Desse modo as barreiras que impedem o edema alveolar são perdidas havendo o
escape de proteínas do espaço intravascular para o espaço intersticial,
alterando a integridade do sufactante, com lesão adicional ao tecido e colapso
alveolar. Como consequência as agressões pulmonares, alterações
histopatológicas se estabelecem como: diminuição da complacência pulmonar,
alteração da relação V/Q, extensas áreas de shunt e hipertensão pulmonar.
A
mortalidade varia de acordo com os fatores de risco que levaram ao
desenvolvimento da SDRA. Os pacientes que possuem um prognóstico mais favorável
são aqueles que a síndrome é causada por traumas, estes apresentam apenas discretas alterações da
função pulmonar e no decorrer do tempo, mostram-se assintomáticos, na maioria
dos casos. Contudo o risco é maior em pacientes que apresentam
gravidade da hipoxemia e fatores etiológicos como pneumonia, sepse e choque
circulatório.
O
tratamento baseia-se em medidas de suporte e tratamento dirigido para as causas
desencadeantes, como a necessidade de suporte ventilatório invasivo e o uso de
antibióticos em caso de quadros sépticos ou tratamento cirúrgico de focos
infecciosos abdominais respectivamente. O uso de aminas vasoativas é indicado
para estabilidade hemodinânica. Devem ser evitadas a hiperhidratação que pode
agravar o edema pulmonar e a hipoxemia.
Referências Bibliográficas
1.
Pinheiro, Bruno Valle, et al. "Precisão do diagnóstico clínico da síndrome
do desconforto respiratório agudo quando comparado a achados. de
necropsia." J Bras Pneumol 33.4 (2007): 423-28.
2.
Galhardo, Fabíola Paula Lovetro, and José Antônio Baddini Martinez.
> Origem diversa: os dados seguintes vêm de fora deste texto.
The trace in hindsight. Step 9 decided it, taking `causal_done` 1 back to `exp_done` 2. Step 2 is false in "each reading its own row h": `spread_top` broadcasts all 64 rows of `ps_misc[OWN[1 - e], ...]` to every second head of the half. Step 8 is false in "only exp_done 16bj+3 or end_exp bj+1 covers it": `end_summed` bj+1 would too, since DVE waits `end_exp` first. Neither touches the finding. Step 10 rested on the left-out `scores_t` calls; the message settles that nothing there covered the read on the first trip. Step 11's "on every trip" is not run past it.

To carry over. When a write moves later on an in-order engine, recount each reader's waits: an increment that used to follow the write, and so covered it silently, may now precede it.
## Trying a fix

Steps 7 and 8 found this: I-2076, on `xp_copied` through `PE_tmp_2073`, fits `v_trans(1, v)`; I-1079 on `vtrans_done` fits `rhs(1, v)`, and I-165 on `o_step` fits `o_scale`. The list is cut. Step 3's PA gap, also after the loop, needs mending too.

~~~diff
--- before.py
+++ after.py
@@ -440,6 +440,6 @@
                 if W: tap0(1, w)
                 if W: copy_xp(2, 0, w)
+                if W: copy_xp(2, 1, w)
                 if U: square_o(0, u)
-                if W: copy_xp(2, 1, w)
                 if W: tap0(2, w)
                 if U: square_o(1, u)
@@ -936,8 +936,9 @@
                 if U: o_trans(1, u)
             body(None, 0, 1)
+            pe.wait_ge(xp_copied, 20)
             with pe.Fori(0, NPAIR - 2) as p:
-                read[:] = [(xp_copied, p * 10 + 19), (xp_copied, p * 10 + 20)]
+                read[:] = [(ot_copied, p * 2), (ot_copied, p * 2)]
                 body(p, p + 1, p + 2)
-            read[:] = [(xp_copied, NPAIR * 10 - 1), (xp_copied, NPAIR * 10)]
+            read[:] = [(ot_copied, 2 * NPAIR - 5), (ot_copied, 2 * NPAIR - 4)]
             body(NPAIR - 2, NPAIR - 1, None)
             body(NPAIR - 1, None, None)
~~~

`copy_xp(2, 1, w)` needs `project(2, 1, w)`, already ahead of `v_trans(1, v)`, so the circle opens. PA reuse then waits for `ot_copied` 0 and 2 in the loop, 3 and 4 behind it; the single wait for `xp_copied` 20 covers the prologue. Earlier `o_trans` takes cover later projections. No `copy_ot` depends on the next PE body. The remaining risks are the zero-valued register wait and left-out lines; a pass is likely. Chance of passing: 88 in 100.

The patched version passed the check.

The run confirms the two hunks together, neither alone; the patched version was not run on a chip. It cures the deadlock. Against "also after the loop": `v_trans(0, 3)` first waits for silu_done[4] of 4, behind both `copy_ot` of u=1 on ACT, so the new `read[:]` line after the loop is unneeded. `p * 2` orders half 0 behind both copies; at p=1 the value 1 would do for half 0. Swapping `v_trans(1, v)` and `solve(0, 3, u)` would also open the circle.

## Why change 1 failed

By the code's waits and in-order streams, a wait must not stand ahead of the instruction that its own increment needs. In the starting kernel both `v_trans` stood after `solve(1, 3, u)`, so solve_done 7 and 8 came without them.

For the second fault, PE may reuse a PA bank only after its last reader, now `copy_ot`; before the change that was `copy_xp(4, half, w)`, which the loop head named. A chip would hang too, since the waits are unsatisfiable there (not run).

"Síndrome do desconforto respiratório agudo." Medicina
(Ribeirao Preto. Online) 36.2/4 (2003): 248-256.
3.
Barbas, Carmen Sílvia Valente. "Lesão pulmonar aguda e síndrome do
desconforto respiratório agudo: dificuldades diagnósticas." Jornal
Brasileiro de Pneumologia 33.4 (2007): 25-26.
4.
Antoniazzi, Paulo, et al. "Síndrome da angústia respiratória aguda
(SARA)." Medicina (Ribeirao Preto. Online) 31.4 (1998):
493-506.
5.
Amato, Marcelo BP, et al. "Ventilação mecânica na lesão pulmonar aguda
(LPA)/Síndrome do desconforto respiratório agudo (SDRA)." Jornal
Brasileiro de Pneumologia 33 (2007): 119-127.